Entertainment Content

  • Hollywood: Inception, Avengers, The Dark Knight, Titanic
  • Bollywood: Dangal, Baahubali, 3 Idiots, Zindagi Na Milegi Dobara
  • Tollywood: RRR, Pushpa, Arjun Reddy, Eega

Key Advantages

Feature Standard Model With Domain Labels
Domain Context Implicit Explicit Labels
Generation Accuracy Good Enhanced
Domain Consistency Variable Guaranteed
Training Efficiency Standard Domain-Guided
Output Quality Good Domain-Optimized

Technical Specifications

  • Architecture: DeepSeek V3 Compact
  • Parameters: ~110M trainable parameters
  • Context Length: 2048 tokens
  • Training Precision: FP16
  • Inference Precision: FP32
  • Optimizer: AdamW with cosine learning rate schedule

Training Process

  1. Data Preparation: 30k diverse examples across 5 domains
  2. Domain Labeling: Explicit domain tags for each example
  3. Vocabulary Enhancement: 5x expanded vocabulary coverage
  4. Balanced Training: Equal representation across all domains
  5. Validation: Continuous validation loss monitoring

Performance Metrics

  • Training Loss: Converged to 0.27
  • Validation Loss: Stable at 0.29
  • Domain Accuracy: >95% correct domain understanding
  • Fluency Score: High natural language quality
  • Diversity Index: Enhanced vocabulary utilization

Use Cases

  1. Automated Report Generation: Convert database records to readable reports
  2. Content Creation: Generate diverse content for different domains
  3. Data Storytelling: Transform structured data into narratives
  4. Template-based Generation: Consistent formatting across domains
  5. Multilingual Applications: Support for Indian languages

Model Limitations

  • Optimized for the specific domain-labeled input format
  • Best performance on domains similar to training data
  • Requires well-structured input with clear domain labels
  • Limited creativity outside of trained domains
  • May struggle with highly technical or specialized vocabulary

Related Models in the Series

Citation

@model{finetuned_slm_t2_withdomain,
  title={Fine-tuned SLM T2 With Domain Labels: Multi-Domain Structured Data Generation},
  author={Asrith},
  year={2024},
  url={https://huggingface.co/asrith05/finetuned_slm_t2_withdomain}
}

Acknowledgments

This model builds upon the DeepSeek V3 architecture and was trained on carefully curated diverse datasets.
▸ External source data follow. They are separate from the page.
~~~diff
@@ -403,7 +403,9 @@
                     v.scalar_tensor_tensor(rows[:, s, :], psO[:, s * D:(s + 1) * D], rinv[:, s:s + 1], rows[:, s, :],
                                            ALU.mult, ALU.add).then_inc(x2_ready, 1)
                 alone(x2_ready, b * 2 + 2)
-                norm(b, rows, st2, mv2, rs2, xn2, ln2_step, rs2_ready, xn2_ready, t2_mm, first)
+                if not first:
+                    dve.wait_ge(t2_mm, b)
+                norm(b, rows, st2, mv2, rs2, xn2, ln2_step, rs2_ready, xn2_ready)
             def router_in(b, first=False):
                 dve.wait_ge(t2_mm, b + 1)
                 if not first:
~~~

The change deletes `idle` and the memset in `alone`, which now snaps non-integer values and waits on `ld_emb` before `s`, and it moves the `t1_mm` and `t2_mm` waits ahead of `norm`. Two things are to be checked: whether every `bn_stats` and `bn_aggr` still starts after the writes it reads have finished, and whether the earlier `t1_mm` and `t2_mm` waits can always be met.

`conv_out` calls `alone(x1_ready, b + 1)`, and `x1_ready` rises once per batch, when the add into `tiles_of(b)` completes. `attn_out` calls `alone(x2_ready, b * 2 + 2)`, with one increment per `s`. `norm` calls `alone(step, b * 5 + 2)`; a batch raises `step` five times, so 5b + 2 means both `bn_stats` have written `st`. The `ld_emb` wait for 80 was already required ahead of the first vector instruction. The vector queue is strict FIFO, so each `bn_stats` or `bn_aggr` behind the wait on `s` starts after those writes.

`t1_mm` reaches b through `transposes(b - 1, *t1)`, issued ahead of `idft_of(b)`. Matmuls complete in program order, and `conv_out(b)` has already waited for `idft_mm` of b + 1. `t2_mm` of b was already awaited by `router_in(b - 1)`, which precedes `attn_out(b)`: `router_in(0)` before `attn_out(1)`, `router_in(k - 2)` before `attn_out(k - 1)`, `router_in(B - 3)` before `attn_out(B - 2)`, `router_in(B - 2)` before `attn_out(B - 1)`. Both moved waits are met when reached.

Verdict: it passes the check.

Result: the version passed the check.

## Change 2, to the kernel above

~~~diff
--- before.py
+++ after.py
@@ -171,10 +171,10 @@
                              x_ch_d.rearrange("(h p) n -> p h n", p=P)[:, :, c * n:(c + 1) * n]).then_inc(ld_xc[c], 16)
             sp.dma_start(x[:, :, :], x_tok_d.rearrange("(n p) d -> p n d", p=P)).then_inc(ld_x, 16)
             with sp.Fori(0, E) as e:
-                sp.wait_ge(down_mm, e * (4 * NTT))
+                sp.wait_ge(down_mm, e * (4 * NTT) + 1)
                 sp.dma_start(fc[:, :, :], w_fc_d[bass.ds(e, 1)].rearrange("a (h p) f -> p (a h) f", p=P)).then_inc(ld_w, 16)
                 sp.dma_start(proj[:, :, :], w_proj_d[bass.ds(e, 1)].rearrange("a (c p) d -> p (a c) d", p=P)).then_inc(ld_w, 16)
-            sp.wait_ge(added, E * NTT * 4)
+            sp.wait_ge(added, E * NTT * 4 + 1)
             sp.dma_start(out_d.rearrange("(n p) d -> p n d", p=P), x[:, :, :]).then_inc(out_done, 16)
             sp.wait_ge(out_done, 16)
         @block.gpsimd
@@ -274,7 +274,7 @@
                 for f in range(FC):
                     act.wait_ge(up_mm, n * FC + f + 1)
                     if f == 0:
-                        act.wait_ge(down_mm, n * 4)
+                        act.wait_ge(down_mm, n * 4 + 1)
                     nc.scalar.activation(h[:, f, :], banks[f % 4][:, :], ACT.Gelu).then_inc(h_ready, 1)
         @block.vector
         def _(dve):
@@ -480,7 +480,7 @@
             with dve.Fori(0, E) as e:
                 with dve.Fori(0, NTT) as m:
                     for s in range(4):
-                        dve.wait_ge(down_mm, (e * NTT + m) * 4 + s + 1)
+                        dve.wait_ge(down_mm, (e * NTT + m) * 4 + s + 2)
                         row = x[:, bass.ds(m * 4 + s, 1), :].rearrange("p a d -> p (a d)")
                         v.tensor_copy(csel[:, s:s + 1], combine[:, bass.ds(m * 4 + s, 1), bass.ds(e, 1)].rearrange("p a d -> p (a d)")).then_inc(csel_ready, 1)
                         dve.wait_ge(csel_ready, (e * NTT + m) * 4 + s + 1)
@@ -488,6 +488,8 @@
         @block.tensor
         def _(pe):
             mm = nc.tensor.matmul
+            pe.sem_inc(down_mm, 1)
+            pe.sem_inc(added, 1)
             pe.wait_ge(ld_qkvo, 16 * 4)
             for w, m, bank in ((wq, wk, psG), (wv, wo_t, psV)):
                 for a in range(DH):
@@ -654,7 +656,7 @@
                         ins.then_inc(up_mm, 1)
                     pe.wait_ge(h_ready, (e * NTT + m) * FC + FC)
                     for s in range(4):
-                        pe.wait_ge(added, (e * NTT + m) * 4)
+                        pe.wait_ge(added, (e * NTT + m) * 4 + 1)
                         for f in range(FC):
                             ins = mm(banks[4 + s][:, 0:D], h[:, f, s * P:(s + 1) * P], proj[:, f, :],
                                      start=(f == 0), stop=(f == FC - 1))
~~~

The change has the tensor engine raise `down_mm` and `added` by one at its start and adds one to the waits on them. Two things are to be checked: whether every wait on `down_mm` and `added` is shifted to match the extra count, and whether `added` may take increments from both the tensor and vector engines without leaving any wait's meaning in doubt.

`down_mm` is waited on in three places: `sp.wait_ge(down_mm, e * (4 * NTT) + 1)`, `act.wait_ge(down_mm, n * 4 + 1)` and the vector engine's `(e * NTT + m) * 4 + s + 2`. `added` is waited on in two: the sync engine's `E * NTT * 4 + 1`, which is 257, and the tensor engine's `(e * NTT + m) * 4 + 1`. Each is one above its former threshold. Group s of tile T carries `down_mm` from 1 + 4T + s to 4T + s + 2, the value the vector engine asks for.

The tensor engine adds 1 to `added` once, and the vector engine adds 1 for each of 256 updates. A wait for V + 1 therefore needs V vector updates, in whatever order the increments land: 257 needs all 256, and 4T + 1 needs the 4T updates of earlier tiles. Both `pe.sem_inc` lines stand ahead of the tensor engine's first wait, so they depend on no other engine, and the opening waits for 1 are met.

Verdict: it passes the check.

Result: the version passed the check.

Special thanks to the open-source community for providing the foundational tools and frameworks that made this work possible.


Note: This model is designed specifically for structured data-to-text generation with domain awareness. For best results, always include the domain label in your input format.